Sunday, November 23, 2008

Some thoughts on staying well

The poet Longfellow writes:
Joy, temperance, and repose, slam the door on the doctor's nose.
And ‘slamming the door on the doctor’s nose’ can simply be translated into practising effective personal preventative medicine. Personally, I’d add exercise to the list but that would spoil the metre – so let’s look at the 3 qualities espoused by Longfellow.
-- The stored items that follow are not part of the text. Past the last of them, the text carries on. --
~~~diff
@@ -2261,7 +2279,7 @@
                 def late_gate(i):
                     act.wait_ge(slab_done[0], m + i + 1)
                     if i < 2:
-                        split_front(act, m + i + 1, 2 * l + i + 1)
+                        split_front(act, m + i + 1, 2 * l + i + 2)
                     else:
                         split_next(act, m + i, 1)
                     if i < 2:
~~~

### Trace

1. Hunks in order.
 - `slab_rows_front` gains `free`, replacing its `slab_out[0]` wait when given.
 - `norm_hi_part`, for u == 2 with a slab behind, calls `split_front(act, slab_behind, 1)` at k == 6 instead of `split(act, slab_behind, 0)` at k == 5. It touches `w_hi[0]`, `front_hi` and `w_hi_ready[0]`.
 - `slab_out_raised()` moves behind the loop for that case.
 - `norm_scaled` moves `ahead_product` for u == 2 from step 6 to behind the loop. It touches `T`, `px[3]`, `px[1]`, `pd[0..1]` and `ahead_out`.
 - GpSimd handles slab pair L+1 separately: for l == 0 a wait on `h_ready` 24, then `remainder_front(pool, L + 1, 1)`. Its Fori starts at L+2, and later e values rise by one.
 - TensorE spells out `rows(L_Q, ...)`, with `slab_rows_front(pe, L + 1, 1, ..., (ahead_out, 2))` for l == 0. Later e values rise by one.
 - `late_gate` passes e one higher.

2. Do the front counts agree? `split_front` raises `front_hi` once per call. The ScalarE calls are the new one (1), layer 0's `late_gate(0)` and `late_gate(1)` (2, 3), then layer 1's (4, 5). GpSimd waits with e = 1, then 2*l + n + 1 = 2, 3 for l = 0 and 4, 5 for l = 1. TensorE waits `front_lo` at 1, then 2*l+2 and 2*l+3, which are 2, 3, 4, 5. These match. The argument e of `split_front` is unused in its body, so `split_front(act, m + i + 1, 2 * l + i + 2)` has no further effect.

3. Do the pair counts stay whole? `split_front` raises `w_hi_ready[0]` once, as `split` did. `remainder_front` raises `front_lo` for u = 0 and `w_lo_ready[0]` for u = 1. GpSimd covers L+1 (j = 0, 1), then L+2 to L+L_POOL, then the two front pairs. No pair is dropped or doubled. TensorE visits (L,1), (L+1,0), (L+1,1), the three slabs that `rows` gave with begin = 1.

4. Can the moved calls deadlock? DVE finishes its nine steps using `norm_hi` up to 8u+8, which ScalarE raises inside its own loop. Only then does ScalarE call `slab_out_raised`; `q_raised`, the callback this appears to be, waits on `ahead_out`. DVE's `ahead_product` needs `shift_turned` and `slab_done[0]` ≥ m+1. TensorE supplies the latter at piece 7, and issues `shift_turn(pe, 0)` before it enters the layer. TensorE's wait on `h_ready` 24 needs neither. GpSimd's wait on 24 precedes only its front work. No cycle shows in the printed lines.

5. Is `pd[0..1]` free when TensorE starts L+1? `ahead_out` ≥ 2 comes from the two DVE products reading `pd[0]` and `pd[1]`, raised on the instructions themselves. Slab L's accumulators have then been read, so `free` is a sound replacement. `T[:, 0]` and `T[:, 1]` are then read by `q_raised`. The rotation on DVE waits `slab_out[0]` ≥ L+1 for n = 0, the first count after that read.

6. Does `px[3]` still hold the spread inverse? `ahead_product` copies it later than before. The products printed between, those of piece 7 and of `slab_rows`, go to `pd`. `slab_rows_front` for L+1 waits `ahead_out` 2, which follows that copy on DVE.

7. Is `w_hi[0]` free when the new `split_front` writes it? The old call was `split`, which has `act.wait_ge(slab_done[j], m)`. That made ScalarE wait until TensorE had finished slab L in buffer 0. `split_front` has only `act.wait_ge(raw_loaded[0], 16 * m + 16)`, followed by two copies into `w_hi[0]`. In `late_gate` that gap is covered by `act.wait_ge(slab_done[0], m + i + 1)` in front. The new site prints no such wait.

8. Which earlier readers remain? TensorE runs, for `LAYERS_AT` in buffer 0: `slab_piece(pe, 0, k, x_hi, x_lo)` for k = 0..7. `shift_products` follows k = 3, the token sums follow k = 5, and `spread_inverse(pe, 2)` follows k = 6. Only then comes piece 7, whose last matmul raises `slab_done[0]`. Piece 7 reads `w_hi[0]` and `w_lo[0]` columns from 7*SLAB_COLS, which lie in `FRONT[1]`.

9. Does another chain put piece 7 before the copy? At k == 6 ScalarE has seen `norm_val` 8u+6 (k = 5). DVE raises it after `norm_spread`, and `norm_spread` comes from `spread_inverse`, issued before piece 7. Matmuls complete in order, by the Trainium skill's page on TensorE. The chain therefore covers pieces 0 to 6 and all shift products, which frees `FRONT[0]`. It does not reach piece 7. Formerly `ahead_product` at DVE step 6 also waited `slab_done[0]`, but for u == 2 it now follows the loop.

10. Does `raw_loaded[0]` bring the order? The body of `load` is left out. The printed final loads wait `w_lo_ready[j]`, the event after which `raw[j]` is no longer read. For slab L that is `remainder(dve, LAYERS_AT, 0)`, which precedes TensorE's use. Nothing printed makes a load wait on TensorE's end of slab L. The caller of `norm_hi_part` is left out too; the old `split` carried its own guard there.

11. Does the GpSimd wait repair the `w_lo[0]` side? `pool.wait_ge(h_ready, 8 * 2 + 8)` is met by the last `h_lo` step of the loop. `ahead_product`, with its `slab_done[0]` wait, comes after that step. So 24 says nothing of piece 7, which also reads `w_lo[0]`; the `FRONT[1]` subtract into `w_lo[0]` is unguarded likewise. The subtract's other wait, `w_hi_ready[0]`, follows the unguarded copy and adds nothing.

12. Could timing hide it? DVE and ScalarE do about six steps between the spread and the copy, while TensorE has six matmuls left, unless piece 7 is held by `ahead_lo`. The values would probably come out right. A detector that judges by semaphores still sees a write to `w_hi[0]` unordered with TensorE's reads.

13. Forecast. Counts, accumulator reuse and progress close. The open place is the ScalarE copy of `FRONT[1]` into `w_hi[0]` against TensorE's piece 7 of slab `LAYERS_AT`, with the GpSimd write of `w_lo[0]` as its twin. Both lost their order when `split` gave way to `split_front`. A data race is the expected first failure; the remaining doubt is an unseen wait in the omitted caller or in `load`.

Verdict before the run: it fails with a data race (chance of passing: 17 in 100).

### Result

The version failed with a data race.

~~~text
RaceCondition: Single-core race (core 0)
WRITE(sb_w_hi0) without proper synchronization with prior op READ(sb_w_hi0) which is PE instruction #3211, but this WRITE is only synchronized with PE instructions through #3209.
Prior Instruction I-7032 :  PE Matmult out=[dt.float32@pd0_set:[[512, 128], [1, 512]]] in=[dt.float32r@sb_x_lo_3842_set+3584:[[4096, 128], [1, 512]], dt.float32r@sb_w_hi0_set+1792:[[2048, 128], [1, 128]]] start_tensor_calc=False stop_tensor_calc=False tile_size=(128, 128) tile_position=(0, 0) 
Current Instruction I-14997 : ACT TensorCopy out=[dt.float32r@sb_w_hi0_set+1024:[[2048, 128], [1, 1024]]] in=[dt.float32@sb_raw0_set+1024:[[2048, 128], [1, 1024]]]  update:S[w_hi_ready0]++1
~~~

JOY: No doubt about it: Love, happiness and laughter are good for your physical health. A pity doctors don’t try to prescribe these much – even though pioneers like Patch Adams, MD have been promoting this sort of ‘medicine’ for some time now.

TEMPERANCE: Doctors have no problem in prescribing this. The problem is more about how to get patients to ‘take the medicine.’ Personally I feel that patients don’t often appreciate direct and unoriginal advice which they can experience as patronising and condescending. Thus they need another way of being persuaded to live healthier lives. More about this in a future post…

REPOSE: Ah, this is the one. How do we rest? How do we release stress? How do we stop being stressed in the first place? All doctors, especially GPs, know that a huge amount of the patients seeing them are suffering from problems either caused or at least exacerbated by stress. But what can they do about it? Tell patients to take it easy? Think that will work?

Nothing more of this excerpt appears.